From: Colin McLarty <colin.mclarty@case.edu>
To: Categories list <categories@mta.ca>
Subject: Re: categorical formulations of Replacement
Date: Wed, 19 Mar 2008 09:02:51 -0400 [thread overview]
Message-ID: <E1Jc2nk-0001Ir-Pu@mailserv.mta.ca> (raw)
Paul Taylor <pt08@PaulTaylor.EU>
Wednesday, March 19, 2008 8:05 am
Writes
> I really do not have much idea of what you mean by statements like
> \forall n:N \exists i : X_{n+1} -> P(X_n) Iso(i).
> Nor do I understand similar statements to this in either
> "An elementary theory of the category of sets (extended version)"
> or "Exploring categorical structuralism"
> by Bill Lawvere and Colin McLarty respectively.

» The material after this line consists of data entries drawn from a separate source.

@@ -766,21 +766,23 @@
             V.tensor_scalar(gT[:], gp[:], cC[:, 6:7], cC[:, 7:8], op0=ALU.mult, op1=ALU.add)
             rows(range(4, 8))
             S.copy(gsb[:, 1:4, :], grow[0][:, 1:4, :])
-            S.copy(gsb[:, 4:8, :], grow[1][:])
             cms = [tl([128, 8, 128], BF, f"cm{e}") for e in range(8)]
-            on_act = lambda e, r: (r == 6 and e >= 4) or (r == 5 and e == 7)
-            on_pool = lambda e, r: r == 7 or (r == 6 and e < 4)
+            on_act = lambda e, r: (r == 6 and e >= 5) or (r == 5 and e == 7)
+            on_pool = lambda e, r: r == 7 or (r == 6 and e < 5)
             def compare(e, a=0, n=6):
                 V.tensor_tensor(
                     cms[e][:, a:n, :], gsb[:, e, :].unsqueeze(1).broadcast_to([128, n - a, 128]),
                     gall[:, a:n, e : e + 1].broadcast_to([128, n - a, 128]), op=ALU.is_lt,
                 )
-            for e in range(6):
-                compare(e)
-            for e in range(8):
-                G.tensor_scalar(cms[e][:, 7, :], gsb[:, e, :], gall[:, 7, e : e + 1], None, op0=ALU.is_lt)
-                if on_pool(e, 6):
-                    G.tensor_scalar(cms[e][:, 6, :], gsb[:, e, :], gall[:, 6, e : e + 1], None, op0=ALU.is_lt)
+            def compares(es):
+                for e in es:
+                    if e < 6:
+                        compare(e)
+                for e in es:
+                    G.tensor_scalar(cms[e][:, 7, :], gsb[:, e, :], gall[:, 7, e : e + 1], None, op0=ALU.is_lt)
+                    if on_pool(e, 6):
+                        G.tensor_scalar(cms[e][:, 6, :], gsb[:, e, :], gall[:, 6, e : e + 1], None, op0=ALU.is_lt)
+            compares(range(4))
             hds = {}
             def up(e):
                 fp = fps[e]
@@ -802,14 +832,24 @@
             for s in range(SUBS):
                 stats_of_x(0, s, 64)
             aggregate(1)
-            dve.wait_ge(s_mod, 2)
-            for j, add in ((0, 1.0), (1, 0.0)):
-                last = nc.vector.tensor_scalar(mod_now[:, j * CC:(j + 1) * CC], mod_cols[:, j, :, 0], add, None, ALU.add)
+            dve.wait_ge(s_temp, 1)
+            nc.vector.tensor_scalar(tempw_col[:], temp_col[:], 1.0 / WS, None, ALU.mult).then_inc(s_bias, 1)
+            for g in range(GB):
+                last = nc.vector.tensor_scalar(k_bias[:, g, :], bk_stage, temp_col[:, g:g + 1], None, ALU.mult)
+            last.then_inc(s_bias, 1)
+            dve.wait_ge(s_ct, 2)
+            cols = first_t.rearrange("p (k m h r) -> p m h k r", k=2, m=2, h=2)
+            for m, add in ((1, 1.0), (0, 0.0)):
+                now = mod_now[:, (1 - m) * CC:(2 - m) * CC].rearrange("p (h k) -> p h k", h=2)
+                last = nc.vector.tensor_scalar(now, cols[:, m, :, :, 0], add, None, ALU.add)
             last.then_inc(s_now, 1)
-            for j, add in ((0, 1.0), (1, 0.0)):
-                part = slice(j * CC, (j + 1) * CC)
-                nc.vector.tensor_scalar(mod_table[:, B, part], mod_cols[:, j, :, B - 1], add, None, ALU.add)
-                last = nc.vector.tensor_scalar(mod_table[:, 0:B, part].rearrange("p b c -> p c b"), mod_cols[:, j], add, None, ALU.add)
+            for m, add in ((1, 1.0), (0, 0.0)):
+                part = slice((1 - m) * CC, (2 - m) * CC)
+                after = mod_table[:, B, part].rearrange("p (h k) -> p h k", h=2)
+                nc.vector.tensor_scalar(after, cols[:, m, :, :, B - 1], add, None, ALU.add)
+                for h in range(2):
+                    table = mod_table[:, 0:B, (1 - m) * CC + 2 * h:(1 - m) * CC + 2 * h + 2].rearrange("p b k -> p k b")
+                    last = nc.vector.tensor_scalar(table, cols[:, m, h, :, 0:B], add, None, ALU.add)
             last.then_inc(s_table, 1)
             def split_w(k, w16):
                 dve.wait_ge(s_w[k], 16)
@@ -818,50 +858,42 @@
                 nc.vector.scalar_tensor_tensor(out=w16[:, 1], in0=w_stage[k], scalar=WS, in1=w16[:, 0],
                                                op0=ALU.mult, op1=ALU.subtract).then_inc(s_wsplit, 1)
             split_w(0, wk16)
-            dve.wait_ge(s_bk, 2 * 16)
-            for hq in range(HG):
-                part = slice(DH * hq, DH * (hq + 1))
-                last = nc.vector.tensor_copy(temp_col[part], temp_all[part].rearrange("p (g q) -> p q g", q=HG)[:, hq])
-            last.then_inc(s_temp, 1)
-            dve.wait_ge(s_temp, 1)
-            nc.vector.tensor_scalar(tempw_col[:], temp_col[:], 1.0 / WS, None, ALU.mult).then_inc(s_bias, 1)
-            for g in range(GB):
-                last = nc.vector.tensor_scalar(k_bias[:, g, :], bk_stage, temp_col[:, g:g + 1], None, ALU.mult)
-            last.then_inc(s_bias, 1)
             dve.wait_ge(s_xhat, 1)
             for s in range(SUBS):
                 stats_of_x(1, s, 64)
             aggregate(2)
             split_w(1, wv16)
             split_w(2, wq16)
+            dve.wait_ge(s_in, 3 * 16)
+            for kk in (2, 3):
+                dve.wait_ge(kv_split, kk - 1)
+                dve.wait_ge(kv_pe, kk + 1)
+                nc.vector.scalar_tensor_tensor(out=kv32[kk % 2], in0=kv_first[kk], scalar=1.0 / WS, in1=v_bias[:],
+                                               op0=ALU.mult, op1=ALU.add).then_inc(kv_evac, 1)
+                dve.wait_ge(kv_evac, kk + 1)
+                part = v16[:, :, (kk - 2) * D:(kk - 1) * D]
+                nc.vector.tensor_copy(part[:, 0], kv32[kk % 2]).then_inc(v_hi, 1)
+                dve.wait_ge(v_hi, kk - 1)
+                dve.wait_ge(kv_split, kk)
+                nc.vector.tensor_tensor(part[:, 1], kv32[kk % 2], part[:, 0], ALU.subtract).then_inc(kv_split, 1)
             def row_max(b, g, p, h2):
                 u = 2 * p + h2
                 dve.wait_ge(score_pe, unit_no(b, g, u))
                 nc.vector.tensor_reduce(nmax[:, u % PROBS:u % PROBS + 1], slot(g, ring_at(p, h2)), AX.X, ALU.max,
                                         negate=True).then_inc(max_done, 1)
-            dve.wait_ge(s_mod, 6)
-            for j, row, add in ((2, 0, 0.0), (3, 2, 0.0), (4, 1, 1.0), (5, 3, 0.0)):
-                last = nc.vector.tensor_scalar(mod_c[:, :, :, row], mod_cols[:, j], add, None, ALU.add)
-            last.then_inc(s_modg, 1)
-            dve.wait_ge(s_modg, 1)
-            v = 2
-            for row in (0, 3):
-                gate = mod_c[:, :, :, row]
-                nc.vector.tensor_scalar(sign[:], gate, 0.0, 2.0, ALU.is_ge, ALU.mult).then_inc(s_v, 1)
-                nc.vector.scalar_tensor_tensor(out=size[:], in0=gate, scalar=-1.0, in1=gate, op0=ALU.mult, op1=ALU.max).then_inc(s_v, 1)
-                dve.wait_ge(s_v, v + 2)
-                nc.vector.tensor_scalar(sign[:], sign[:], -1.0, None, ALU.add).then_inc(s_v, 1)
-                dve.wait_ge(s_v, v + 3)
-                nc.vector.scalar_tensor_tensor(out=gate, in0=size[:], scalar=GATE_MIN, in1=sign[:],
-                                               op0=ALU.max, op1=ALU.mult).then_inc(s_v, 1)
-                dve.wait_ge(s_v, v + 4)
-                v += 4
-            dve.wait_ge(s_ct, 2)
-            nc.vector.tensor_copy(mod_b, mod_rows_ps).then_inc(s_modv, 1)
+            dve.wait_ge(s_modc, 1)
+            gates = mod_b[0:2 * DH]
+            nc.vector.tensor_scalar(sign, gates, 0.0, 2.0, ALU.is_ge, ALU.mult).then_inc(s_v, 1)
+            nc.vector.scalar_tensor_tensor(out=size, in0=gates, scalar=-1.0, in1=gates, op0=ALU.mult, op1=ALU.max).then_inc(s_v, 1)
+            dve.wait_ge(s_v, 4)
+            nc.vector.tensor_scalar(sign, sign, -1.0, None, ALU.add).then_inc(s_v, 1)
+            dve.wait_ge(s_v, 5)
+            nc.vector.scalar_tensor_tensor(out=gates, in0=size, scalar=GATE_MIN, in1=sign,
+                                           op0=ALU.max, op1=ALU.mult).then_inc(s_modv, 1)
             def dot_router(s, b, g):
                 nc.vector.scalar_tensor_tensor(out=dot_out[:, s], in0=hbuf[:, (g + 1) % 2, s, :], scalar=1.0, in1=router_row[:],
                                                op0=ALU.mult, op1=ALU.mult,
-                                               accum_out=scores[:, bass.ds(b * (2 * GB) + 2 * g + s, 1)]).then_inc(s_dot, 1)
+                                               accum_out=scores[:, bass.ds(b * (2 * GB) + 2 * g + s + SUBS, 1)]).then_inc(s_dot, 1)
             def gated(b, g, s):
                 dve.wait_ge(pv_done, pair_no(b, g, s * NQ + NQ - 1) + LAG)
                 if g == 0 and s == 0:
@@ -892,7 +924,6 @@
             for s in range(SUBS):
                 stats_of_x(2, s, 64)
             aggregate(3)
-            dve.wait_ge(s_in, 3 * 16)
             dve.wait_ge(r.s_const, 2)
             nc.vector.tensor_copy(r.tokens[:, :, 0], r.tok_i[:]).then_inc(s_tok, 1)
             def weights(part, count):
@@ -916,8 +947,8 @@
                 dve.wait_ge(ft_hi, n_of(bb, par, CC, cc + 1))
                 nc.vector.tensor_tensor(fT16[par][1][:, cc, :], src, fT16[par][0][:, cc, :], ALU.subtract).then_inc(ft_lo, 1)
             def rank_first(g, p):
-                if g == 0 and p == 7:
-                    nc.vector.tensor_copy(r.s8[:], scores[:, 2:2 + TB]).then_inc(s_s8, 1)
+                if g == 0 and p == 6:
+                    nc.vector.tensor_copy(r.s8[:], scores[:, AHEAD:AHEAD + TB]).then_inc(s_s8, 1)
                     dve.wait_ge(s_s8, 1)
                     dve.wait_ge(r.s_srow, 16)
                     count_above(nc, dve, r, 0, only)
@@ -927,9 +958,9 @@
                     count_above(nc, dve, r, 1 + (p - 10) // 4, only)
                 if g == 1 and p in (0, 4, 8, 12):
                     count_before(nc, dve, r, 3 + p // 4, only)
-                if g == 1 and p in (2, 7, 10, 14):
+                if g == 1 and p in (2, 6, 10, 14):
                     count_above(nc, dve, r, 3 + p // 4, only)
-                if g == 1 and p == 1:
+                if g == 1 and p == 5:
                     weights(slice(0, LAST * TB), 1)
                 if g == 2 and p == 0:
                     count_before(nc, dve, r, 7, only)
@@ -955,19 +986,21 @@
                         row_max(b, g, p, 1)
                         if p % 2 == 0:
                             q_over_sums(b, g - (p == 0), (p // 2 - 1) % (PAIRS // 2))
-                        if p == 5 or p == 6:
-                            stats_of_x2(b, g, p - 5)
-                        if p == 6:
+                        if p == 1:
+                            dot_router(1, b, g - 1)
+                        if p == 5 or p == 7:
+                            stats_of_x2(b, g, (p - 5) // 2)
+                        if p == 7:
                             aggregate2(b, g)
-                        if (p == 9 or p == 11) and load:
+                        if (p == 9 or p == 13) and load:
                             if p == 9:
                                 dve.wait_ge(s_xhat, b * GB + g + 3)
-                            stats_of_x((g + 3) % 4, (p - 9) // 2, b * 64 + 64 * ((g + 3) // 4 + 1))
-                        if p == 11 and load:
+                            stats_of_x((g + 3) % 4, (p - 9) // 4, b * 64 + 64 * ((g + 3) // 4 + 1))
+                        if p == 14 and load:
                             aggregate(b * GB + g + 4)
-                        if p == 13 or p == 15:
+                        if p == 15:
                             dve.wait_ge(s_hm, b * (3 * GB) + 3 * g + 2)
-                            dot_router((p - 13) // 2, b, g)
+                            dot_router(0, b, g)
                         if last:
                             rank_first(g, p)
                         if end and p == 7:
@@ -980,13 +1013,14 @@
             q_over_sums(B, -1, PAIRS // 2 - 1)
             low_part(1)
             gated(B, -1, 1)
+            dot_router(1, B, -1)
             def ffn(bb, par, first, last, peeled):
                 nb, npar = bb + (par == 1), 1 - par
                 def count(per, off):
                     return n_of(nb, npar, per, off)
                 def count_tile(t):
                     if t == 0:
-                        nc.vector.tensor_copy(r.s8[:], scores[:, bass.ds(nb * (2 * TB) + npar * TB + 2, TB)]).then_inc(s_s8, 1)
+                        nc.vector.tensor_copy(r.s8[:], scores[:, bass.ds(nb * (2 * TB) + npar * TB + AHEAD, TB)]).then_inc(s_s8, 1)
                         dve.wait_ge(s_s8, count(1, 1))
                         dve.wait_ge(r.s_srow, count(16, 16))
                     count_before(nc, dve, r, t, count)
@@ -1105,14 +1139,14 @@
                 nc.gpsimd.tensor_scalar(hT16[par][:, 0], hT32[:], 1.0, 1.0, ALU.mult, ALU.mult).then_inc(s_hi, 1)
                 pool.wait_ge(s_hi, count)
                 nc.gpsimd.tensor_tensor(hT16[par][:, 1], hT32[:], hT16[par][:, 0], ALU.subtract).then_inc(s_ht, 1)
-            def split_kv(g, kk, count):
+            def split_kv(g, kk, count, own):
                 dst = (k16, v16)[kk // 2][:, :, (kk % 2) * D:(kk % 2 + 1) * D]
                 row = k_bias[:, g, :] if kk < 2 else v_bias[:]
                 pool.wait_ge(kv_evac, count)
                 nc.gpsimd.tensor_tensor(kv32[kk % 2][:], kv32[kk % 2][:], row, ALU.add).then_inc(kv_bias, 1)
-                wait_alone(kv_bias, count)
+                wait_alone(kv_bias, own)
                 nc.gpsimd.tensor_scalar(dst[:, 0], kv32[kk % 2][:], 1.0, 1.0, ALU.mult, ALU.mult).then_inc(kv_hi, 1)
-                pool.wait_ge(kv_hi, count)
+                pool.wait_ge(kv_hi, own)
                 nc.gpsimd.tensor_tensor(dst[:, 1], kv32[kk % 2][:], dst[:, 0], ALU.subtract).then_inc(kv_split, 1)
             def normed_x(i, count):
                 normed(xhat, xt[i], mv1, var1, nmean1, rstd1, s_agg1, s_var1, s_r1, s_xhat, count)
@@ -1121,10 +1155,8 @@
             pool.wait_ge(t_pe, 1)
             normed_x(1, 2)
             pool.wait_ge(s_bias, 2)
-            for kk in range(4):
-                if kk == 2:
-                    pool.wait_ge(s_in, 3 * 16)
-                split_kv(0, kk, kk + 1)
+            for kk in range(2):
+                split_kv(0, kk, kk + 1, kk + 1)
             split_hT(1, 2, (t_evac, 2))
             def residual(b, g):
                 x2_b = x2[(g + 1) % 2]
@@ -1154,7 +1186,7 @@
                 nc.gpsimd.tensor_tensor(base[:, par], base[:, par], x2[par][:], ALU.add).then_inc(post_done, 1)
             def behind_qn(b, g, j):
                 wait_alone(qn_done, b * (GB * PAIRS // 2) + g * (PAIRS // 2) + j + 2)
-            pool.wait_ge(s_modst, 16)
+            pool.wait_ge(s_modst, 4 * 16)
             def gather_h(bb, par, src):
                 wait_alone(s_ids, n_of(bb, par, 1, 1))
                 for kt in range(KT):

As to replacement in ETCS: ETCS is formulated in the first order
language (with equality) of category theory. Take it as a one-sorted
language (arrows) with composition C(g,f;h). It makes no principled
difference for our purposes but is extremely handy to also assume
constants 1 of set type (axiomatized as terminal) and "true" of function
type (axiomatized as an element of a truth value set) and partially
defined operators for say, pullbacks and the evaluation functions for
function sets.
ZF is formulated in the first order language (with equality) with
set-membership epsilon. Replacement in ETCS like replacement in ZF is
an axiom scheme positing one axiom for each formula of a certain form in
the first order language of the theory.
ZF-replacement posits one quantified axiom for each formula Rxy with two
free variables (necessarily variables over sets, since that is what ZF
has, and if you like you may allow other variables as parameters). The
axiom for Rxy says "For any set S, if R relates each element x\in S to a
unique set y then there is a set X whose elements are exactly those sets
y that are R-related to some x\in S."
ETCS posits one quantified axiom for each formula Rfy with f of arrow
type (the axiom will say f has domain 1 so f stands for some element of
a set) and y of set type. The axiom for Rfy says "For any set S, if R
relates each function f:1-->S to a set y unique up to isomorphism then
there is an S-indexed set of sets X-->S where the fiber over each x is
isomorphic to the related set y."
The apparatus of discrete fibrations applies here and no doubt to good
advantage for serious work. But very little is needed in stating the axiom
scheme.
Let me say again that my account of replacement is just Bill's from 1965
only cast as replacement rather than reflection since people are far
more familiar with replacement (and using the simplifications to ETCS
that came with elementary topos theory).
Colin
next reply other threads:[~2008-03-19 13:02 UTC|newest]
Thread overview: 6+ messages / expand[flat|nested] mbox.gz Atom feed top
2008-03-19 13:02 Colin McLarty [this message]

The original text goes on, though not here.